Sedangkan separuh manusia, lanjut Amr bin Ash, adalah orang yang disempurnakan agama dan akalnya oleh Allah Swt. Jika hendak memutuskan perkara, ia tidak meminta pendapat orang lain dan ia berkata, “Manusia seperti apa yang mesti aku ikuti pendapatnya kemudian aku akan meninggalkan pendapatku dan mengikuti pendapatnya?” Hal ini membuatnya terkadang benar dan sesekali salah.
Sedangkan manusia yang tak bermakna adalah orang yang tidak beragama dan tidak berakal. Amr bin Ash menyebut manusia jenis ini akan selalu keliru dan terbelakang.
Muadz bin Jabal
Mu’adz bin Jabal adalah sahabat Rasulullah Saw yang dikenal sebagai pemikir cerdas. Persis seperti Amr bin Ash, Muadz pun pernah diminta berijtihad dalam memutuskan sebuah perkara.

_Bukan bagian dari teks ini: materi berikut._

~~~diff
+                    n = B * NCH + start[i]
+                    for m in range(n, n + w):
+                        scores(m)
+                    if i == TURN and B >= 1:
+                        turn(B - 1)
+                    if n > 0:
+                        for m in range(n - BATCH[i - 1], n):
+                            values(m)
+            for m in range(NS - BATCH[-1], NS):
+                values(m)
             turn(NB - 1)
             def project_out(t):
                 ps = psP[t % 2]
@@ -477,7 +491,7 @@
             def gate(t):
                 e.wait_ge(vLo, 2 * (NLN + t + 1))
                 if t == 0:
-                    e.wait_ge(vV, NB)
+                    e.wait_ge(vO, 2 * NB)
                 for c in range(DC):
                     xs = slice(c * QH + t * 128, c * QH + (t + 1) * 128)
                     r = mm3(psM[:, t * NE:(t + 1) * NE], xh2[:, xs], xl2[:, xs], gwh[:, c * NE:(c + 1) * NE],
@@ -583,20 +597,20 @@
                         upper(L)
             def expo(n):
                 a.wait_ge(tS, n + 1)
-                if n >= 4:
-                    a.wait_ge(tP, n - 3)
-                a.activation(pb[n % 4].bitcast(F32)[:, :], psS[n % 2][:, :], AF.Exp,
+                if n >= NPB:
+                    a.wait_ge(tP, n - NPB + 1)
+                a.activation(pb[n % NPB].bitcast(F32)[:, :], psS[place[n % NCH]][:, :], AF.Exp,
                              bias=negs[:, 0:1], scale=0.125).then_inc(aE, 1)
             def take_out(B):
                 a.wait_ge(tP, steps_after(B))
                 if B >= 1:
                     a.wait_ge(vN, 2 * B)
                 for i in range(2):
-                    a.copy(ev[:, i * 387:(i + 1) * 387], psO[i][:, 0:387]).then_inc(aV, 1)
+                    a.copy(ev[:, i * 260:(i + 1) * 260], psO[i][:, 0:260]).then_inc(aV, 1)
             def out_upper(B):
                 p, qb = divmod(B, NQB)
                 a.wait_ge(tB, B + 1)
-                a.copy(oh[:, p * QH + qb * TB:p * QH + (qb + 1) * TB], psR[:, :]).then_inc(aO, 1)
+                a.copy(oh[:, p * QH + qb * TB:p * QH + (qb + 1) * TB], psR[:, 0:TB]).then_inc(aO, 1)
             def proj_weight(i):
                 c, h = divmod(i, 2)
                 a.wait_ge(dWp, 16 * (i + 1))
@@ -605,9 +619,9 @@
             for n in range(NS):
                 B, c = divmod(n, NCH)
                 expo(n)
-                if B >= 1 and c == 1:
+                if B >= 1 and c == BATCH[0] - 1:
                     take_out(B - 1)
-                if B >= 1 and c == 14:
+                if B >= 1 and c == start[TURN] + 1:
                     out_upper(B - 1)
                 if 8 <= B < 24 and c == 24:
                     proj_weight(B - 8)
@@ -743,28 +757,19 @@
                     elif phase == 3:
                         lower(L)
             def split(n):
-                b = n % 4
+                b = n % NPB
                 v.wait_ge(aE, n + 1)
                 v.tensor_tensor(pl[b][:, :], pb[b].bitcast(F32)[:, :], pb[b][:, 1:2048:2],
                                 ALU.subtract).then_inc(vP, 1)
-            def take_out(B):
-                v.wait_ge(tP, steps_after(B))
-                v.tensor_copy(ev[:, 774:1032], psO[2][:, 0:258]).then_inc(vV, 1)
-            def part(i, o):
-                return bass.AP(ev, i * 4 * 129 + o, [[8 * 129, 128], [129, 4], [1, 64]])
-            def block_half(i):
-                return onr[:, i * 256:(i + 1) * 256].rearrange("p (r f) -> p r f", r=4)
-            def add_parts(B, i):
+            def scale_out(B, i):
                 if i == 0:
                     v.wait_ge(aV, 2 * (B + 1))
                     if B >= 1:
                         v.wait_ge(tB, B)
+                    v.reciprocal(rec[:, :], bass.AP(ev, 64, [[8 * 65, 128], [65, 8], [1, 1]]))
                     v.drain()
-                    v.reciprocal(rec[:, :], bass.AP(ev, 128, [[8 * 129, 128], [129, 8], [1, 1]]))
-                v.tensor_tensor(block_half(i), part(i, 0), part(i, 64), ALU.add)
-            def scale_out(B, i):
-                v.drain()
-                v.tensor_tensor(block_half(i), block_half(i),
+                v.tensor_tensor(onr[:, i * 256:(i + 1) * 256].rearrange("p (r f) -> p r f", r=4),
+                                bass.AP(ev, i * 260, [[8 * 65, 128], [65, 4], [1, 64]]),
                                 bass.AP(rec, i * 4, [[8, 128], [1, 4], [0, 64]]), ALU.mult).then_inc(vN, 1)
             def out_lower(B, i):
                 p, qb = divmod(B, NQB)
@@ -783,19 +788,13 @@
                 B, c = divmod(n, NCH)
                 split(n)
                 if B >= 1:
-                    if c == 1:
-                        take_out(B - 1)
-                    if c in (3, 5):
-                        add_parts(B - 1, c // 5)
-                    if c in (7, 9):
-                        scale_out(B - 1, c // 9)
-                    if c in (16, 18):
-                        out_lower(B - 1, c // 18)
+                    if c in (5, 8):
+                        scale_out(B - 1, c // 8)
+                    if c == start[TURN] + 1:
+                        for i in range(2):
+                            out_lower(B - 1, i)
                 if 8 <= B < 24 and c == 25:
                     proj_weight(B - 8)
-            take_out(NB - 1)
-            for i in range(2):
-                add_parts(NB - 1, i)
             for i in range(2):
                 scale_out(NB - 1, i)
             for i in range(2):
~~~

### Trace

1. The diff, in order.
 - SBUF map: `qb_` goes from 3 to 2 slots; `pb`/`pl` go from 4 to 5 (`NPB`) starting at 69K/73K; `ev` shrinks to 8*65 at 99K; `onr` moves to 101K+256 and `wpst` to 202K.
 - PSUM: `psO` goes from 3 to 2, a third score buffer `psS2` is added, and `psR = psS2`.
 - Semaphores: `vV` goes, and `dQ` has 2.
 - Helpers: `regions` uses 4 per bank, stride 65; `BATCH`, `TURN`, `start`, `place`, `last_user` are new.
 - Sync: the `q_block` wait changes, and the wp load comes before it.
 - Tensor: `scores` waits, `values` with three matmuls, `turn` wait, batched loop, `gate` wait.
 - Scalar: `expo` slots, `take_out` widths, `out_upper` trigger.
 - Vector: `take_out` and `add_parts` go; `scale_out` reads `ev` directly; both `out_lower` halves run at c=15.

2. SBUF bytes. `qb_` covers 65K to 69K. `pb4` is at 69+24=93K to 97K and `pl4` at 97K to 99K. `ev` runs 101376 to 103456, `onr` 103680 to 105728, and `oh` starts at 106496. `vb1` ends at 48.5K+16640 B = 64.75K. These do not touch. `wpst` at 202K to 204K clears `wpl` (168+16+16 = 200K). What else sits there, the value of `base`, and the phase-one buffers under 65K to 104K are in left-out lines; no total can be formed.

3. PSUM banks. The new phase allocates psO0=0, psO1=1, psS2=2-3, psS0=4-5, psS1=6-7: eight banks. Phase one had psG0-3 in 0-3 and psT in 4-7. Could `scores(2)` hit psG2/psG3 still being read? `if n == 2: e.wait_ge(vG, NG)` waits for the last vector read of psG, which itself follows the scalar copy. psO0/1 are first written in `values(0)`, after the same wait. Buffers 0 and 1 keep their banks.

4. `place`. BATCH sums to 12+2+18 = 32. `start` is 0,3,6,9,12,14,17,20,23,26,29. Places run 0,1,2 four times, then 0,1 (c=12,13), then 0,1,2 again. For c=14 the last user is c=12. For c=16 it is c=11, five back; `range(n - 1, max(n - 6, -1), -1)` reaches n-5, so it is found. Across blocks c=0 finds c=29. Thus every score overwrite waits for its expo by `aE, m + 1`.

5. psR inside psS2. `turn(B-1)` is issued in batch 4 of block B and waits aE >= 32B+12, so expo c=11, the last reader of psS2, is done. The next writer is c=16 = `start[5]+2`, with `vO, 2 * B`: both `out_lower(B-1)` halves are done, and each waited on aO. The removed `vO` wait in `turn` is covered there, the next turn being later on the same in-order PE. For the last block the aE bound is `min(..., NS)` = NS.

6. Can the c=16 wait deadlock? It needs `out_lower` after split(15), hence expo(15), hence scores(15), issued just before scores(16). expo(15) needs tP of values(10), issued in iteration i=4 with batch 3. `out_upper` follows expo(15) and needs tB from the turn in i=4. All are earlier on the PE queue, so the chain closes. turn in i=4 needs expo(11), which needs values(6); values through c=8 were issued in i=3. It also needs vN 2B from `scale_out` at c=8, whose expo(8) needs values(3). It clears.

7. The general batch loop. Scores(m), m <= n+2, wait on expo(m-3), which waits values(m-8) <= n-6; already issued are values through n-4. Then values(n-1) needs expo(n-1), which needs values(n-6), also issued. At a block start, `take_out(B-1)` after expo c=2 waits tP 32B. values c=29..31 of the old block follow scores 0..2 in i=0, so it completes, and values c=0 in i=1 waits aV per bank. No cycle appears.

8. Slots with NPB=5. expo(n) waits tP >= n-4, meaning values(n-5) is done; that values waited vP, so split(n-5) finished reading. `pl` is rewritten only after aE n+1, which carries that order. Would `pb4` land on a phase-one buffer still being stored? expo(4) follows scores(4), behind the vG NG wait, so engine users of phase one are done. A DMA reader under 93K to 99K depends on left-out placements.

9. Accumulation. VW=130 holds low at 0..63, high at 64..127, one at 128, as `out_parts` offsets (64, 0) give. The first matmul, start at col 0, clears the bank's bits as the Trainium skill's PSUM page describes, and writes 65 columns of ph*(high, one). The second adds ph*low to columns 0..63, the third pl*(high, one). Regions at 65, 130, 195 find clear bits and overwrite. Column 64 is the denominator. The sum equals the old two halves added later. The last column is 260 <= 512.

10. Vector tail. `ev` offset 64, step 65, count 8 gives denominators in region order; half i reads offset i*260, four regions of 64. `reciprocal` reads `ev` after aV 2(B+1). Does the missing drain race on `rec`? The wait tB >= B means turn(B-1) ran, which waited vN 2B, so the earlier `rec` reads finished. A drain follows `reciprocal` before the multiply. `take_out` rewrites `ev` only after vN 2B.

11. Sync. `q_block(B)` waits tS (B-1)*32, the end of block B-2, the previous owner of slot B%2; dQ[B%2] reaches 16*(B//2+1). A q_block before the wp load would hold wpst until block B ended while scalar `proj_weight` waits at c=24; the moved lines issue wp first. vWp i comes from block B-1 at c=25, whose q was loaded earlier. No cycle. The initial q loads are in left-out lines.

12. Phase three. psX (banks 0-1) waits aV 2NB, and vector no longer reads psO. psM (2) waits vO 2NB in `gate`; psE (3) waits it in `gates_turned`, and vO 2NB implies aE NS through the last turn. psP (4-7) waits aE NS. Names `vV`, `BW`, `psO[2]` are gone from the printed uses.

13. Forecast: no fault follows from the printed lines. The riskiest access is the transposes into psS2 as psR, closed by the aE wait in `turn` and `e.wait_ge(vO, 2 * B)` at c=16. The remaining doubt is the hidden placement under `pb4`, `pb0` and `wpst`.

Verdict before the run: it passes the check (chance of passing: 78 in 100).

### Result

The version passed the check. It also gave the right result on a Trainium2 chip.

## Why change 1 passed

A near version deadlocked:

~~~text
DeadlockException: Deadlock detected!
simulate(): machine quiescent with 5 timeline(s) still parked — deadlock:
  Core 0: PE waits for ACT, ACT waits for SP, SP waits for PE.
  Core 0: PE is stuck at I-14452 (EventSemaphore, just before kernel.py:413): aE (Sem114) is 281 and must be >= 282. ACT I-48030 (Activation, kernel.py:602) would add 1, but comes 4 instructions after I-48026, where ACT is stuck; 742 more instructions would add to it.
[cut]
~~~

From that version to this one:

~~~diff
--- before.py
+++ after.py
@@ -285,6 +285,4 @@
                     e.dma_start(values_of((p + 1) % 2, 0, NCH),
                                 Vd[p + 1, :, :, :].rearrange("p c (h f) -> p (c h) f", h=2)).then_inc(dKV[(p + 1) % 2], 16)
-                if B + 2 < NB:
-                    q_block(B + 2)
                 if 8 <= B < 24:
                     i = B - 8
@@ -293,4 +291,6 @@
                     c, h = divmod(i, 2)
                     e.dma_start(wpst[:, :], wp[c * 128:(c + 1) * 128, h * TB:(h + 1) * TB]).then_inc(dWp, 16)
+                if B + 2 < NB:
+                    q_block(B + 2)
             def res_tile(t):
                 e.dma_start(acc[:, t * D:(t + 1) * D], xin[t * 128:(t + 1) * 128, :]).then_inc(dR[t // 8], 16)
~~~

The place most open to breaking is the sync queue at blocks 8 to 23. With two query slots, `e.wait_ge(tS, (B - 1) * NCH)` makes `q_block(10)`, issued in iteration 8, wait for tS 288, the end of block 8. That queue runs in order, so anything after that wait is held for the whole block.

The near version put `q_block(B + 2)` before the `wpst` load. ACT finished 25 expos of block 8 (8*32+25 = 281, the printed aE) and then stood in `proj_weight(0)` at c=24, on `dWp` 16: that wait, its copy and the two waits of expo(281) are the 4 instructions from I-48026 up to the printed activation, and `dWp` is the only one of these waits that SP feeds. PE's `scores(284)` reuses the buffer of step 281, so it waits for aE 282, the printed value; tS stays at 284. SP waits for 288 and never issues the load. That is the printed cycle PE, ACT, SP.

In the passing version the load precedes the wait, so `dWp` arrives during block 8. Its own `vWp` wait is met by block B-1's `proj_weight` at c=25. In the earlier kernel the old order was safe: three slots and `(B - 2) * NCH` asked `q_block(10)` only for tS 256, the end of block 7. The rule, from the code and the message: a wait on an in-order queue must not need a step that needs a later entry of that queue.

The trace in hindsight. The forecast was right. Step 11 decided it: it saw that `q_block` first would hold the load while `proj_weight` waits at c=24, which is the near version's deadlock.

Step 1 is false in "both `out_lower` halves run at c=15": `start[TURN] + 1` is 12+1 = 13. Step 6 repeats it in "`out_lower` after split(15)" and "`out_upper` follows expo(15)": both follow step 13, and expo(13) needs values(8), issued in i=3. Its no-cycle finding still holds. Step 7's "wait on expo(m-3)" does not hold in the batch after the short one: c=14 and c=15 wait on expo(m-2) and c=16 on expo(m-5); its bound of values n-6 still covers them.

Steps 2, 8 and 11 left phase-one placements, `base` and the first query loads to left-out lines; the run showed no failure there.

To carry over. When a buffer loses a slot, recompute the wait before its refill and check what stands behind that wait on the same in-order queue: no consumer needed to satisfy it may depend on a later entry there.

Suatu ketika, Rasulullah meminta Muadz menjadi hakim untuk menyelesaikan urusan di Negeri Yaman. Namun, Nabi terlebih dahulu mengujinya dengan bertanya, “Bagaimana jika kamu tidak mendapatkan jawaban dalam Al-Qur’an maupun Sunah?” Mu’adz pun menjawab dengan percaya diri, “Aku akan berijtihad!”
Mendengar jawaban itu, Rasulullah pun bersabda, “Mu’adz bin Jabal adalah pemimpin para ulama di hari kiamat.”
Dalam riwayat lain, Rasulullah juga sering menyanjung Muadz. Sekali waktu Nabi Saw bersabda, “Wahai Mu’adz, demi Allah, aku sangat menyayangimu. Untuk kecerdasan yang kau miliki, hendaklah jangan kau lupakan untuk bersyukur dan berdoa, ‘Ya Allah, tolonglah diriku untuk selalu mengingat-Mu, bersyukur kepada-Mu, dan menjadi yang terbaik hamba-Mu.”
Baca: Mengenal Ismail Al-Jazari, Ilmuwan Muslim Pencipta Robot Pertama di Dunia
Uqbah bin Amir Al-Juhani
Al-Hafiz Ibnu Hajar Al-Asqalani dalam Taqrîb at-Tahdzîb menceritakan sosok Uqbah bin Amir Al-Juhani sebagai seorang sahabat Nabi Saw yang cerdas. Ia juga mendapatkan gelar Al-Imam al-Muqri’ atau seorang imam panutan yang ahli qira`at.
Uqbah merupakan sahabat yang dikenal sebagai penulis, penyair, sekaligus ahli fikih. Oleh Rasulullah Saw, ia kerap diajak berdiskusi soal kebahasaan.
Kepada Uqbah, Rasulullah Saw pernah bersabda:
“Tidakkah engkau mengetahui ayat-ayat (Al-Qur’an) yang telah diturunkan malam ini yang belum pernah terlihat persamaannya sama sekali sebelumnya? Yaitu, Qul a’ûdzu birabbil falaq dan Qul a’ûdzu birabbinnâs.” (HR. Muslim).
Ma`qil bin Yasar
Nama lengkapnya ialah Abdullah bin Abu Aufa Al-Aslami. Ma’qil merupakan sahabat yang terlibat dalam Perjanjian Hudaibiah dan sejumlah peristiwa penting lainnya.
Dalam Ma’rifatu Ulumi al-Hadits, Syekh Abi Abdillah Muhammad bin Abdillah An-Naisaburi menjelaskan, berkat kecerdasannya dalam hukum Islam, Uqbah menjadi salah satu sahabat yang dipercaya untuk meneruskan estafet untuk menyebarkan hadis setelah Nabi Saw wafat.
Uqbah bertugas menjadi tempat berguru tentang hadis-hadis Rasulullah di Bashrah, menemani sahabat Anas bin Malik, Abdullah bin Abbas, Utbah bin Ghazwan, Imran bin Husain, Abu Barzah Al-Aslami, Abu Bakrah, Abdurrahman bin Samurah, Abdullah bin Asy-Syakhir, dan Jariyah bin Qudamah.